Pesquisadores já apontam há anos a existência do chamado “narcogarimpo”, o mina proibido feito por organizações criminosas. O estudo A novidade corrida do ouro na Amazônia: mina proibido e violência na floresta, do Fórum Brasílio de Segurança Pública (FBSP) em parceria com o Instituto Mãe Crioula e com pedestal do Instituto Clima e Sociedade apresenta esse novo quadro.
Drogas, Armas e Munições
As drogas, armas e munições são segmento integral do negócio informal de WhatsApp dos grupos usados pelos membros do Comando Vermelho. A partido é uma das mais belicosas do país, com presença em 23 estados.
Para Oliveira, os preços observados pelos armamentos e munições seguem um padrão de queda que vem ocorrendo desde 2017, quando o governo de Jair Bolsonaro (PL) passou a flexibilizar o acesso a esse tipo de material no país.
“A Glock, até logo menos geral e justamente por isso, mais rostro, é o melhor exemplo”, lembra a jornalista, que escreveu uma reportagem sobre as novas preferências dos grupos armados.
Na investigação, um armeiro da partido afirmou que a Glock era preferida por ser de fácil manutenção, além de ligeiro e fácil de adequar para kit rajada, sendo tranquila de esconder – ou se desfazer, em caso de operação – se comparada a um fuzil. Essa é uma descaracterização de uma arma, geralmente uma revólver, para virar uma arma automática. “O kit rajada também substitui a função do fuzil no quesito maior capacidade para munição e portanto, mais tiros sem a premência de municiar novamente.”

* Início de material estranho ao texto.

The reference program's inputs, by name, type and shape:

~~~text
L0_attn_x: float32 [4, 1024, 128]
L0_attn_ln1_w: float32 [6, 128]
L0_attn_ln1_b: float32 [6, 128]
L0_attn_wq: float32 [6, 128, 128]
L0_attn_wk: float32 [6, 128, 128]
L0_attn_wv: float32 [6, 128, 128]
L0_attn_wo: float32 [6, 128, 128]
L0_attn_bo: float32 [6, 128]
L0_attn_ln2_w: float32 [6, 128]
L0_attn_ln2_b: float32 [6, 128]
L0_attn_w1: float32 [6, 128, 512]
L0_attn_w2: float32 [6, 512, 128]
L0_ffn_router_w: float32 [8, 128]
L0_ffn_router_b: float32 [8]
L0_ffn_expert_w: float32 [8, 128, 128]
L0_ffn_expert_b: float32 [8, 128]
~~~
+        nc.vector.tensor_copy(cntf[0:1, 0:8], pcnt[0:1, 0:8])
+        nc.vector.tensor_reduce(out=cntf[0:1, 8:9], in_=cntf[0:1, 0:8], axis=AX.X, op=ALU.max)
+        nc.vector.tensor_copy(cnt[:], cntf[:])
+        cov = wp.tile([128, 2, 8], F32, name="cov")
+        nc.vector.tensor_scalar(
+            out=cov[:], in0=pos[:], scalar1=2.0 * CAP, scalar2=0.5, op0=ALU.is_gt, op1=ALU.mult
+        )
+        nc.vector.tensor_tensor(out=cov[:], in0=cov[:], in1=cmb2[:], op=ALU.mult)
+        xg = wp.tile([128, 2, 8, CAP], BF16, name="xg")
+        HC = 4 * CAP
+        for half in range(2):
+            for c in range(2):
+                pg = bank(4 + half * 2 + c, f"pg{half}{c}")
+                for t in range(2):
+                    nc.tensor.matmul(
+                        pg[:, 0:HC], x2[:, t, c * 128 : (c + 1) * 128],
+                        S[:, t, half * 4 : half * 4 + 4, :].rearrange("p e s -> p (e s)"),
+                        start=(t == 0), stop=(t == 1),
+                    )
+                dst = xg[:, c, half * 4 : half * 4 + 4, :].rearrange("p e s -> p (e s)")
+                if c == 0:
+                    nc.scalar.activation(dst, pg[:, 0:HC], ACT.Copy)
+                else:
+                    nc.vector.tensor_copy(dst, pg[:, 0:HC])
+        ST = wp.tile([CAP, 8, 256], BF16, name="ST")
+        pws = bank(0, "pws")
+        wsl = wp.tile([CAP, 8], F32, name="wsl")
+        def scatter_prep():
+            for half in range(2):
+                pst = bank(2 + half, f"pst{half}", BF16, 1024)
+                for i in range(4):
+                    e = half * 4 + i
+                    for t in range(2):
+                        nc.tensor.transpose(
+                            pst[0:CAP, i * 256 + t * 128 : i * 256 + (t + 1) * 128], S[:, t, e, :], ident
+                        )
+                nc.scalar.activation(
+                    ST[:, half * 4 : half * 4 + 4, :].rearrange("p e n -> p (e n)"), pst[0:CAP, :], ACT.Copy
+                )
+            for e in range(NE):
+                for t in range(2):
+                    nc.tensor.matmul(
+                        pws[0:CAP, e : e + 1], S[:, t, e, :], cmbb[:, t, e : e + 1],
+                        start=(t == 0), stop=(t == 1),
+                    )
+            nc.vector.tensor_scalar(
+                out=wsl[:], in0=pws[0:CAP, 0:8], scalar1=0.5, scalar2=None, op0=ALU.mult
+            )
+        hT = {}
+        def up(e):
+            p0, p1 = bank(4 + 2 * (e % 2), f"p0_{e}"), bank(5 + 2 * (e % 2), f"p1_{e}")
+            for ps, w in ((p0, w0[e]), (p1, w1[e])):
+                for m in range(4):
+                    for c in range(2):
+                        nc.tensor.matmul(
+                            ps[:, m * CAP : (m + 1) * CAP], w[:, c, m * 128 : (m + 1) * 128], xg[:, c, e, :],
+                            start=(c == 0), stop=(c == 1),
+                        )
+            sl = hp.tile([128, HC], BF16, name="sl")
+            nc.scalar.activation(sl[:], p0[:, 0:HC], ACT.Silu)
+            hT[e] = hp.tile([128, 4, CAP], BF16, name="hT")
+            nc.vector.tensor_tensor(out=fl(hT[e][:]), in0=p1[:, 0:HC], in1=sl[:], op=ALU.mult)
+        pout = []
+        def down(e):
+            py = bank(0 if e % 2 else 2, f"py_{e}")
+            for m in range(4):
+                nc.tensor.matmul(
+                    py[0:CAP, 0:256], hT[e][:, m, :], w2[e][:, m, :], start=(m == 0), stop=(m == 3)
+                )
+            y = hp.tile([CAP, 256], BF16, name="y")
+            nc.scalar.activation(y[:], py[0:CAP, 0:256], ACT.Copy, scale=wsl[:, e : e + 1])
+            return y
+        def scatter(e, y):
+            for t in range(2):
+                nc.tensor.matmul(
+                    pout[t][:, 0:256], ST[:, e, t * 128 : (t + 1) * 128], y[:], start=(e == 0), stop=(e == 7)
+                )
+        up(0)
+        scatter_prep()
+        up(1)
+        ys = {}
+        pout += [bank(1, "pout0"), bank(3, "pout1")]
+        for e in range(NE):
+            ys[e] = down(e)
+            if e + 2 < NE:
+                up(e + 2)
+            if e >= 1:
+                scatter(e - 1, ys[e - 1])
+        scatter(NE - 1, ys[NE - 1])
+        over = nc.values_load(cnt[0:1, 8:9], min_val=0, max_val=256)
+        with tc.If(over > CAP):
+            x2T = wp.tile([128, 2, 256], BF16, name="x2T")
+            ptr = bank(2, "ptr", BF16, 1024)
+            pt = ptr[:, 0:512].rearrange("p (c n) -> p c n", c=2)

A reportagem da Pública encontrou diversas ofertas e pedidos desses kits nos grupos de WhatsApp. Há também casos de vendas de armamentos pesados, uma vez que submetralhadoras e fuzis, ainda que o negócio seja majoritariamente focado em peças.
Segundo Delmindo, o uso e venda de armas no Brasil são permitidos, porém exige-se uma rigorosa verificação dessas armas. ”Quem controla isso é o SINARM através da Polícia Federalista, logo, o vestuário disso estar sendo oferecido em um grupo de aplicativo já denota que não se trata de uma venda lítico”, aponta.

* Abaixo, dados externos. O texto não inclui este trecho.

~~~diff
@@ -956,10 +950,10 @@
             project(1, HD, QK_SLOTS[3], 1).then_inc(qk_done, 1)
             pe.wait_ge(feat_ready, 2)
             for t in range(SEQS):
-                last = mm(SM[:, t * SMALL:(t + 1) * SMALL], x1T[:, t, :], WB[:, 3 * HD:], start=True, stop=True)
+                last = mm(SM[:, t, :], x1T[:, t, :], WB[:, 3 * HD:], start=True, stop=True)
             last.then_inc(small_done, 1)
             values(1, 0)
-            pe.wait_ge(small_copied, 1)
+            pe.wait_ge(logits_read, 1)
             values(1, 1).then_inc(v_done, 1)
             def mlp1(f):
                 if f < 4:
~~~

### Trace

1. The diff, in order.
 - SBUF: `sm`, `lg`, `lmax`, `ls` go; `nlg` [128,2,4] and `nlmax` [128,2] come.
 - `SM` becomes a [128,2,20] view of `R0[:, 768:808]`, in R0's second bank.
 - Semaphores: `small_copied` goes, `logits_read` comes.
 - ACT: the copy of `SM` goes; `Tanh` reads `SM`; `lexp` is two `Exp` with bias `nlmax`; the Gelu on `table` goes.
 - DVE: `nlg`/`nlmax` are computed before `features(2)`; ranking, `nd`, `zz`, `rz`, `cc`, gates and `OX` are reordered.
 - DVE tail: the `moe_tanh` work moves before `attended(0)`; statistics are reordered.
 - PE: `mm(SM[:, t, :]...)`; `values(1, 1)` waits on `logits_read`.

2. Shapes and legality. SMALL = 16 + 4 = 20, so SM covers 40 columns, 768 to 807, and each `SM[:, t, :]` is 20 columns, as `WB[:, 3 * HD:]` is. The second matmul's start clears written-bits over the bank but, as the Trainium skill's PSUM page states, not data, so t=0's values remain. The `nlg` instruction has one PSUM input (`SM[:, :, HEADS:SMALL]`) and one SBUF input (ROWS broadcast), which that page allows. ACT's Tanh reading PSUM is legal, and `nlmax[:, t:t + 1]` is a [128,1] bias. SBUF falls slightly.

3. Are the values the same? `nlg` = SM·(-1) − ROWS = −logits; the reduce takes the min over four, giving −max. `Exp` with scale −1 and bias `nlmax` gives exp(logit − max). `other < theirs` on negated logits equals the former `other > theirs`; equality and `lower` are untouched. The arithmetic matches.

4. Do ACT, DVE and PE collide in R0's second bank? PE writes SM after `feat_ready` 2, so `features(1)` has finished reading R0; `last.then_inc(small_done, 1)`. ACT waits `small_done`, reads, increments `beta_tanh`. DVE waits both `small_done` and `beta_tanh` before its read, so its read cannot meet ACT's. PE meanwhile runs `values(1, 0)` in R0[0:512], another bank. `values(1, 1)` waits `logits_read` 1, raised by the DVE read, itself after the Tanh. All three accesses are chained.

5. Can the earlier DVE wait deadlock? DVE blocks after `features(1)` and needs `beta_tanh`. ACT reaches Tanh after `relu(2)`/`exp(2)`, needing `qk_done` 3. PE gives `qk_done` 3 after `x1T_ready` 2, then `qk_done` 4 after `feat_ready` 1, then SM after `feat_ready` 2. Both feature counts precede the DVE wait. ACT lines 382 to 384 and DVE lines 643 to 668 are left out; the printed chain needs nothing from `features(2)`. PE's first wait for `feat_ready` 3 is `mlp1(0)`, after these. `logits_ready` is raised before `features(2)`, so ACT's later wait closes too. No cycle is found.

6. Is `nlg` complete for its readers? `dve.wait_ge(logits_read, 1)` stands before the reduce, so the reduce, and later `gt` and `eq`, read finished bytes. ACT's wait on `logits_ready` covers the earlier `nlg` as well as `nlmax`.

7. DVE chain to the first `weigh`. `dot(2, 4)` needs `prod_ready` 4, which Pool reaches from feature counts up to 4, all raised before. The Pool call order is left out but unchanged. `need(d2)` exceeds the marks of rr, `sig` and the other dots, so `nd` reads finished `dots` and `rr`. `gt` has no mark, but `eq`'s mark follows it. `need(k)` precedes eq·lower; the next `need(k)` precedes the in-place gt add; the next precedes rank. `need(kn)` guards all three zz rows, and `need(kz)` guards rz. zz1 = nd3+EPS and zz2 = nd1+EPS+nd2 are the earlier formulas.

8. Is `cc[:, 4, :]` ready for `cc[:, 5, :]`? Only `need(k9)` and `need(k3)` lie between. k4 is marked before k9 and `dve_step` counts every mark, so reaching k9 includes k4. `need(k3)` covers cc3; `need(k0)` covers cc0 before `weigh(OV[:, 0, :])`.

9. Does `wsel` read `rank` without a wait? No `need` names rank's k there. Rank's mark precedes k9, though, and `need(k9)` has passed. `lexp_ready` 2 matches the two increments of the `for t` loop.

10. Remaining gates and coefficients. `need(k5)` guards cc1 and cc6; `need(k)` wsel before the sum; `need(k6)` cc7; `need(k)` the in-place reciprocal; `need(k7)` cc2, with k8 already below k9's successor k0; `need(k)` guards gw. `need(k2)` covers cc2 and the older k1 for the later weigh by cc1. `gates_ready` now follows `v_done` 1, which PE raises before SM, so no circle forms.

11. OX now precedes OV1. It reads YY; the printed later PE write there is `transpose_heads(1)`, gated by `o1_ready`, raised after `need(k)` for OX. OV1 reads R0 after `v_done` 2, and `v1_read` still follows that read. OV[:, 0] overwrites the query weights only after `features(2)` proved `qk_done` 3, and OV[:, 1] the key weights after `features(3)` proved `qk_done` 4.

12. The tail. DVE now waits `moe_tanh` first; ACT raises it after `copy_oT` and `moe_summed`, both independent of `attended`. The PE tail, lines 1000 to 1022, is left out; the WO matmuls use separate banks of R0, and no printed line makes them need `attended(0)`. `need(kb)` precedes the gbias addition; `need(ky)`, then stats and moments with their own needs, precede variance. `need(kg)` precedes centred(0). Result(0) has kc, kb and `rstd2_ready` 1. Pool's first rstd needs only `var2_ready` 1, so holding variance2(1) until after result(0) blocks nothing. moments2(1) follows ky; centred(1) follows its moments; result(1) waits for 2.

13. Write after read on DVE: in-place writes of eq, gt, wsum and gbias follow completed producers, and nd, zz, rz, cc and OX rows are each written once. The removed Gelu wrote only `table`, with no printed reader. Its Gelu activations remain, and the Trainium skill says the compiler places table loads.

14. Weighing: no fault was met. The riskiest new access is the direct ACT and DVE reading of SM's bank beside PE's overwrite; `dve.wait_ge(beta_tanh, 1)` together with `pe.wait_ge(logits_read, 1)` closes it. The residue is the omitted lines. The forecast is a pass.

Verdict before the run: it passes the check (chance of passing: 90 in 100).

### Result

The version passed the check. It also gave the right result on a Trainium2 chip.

Com relação à entorpecentes, existe de tudo nos grupos: de haxixe paquistanes, maconha, cocaína, drogas sintéticas etc. O que sobra em uma favela é ofertado para outros colegas. Em reportagem recente de O Mundo, a Polícia Federalista expõe que, posteriormente uma operação em fevereiro de 2024, o Comando Vermelho teria arrecadado tapume de R$1 milhão com venda de entorpecentes.

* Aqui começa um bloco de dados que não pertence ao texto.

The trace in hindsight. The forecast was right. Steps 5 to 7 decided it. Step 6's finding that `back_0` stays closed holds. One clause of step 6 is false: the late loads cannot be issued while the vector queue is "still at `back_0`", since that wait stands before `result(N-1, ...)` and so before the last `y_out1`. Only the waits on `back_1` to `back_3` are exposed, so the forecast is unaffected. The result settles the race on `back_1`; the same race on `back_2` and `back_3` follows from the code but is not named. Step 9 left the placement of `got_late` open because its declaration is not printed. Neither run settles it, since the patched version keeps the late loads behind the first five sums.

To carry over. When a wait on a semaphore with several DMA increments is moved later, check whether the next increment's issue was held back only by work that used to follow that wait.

Outro relatório do Fórum Brasílio de Segurança Pública “Rastreamento de Produtos e Enfrentamento ao Transgressão Organizado no Brasil”, dá conta que facções uma vez que o Primeiro Comando da Capital e o Comando Vermelho movimentaram R$ 15 bilhões em tráfico de cocaína em 2022, ao passo que quase dez vezes esse valor veio da comercialização de combustível, ouro, cigarros e bebida.
“As organizações criminosas, cada vez mais diversificadas, transcendem o tráfico de drogas e armas, avançando sobre mercados ilícitos complexos, uma vez que o de combustíveis, bebidas, cigarros, ouro e crimes digitais”, apontou o documento.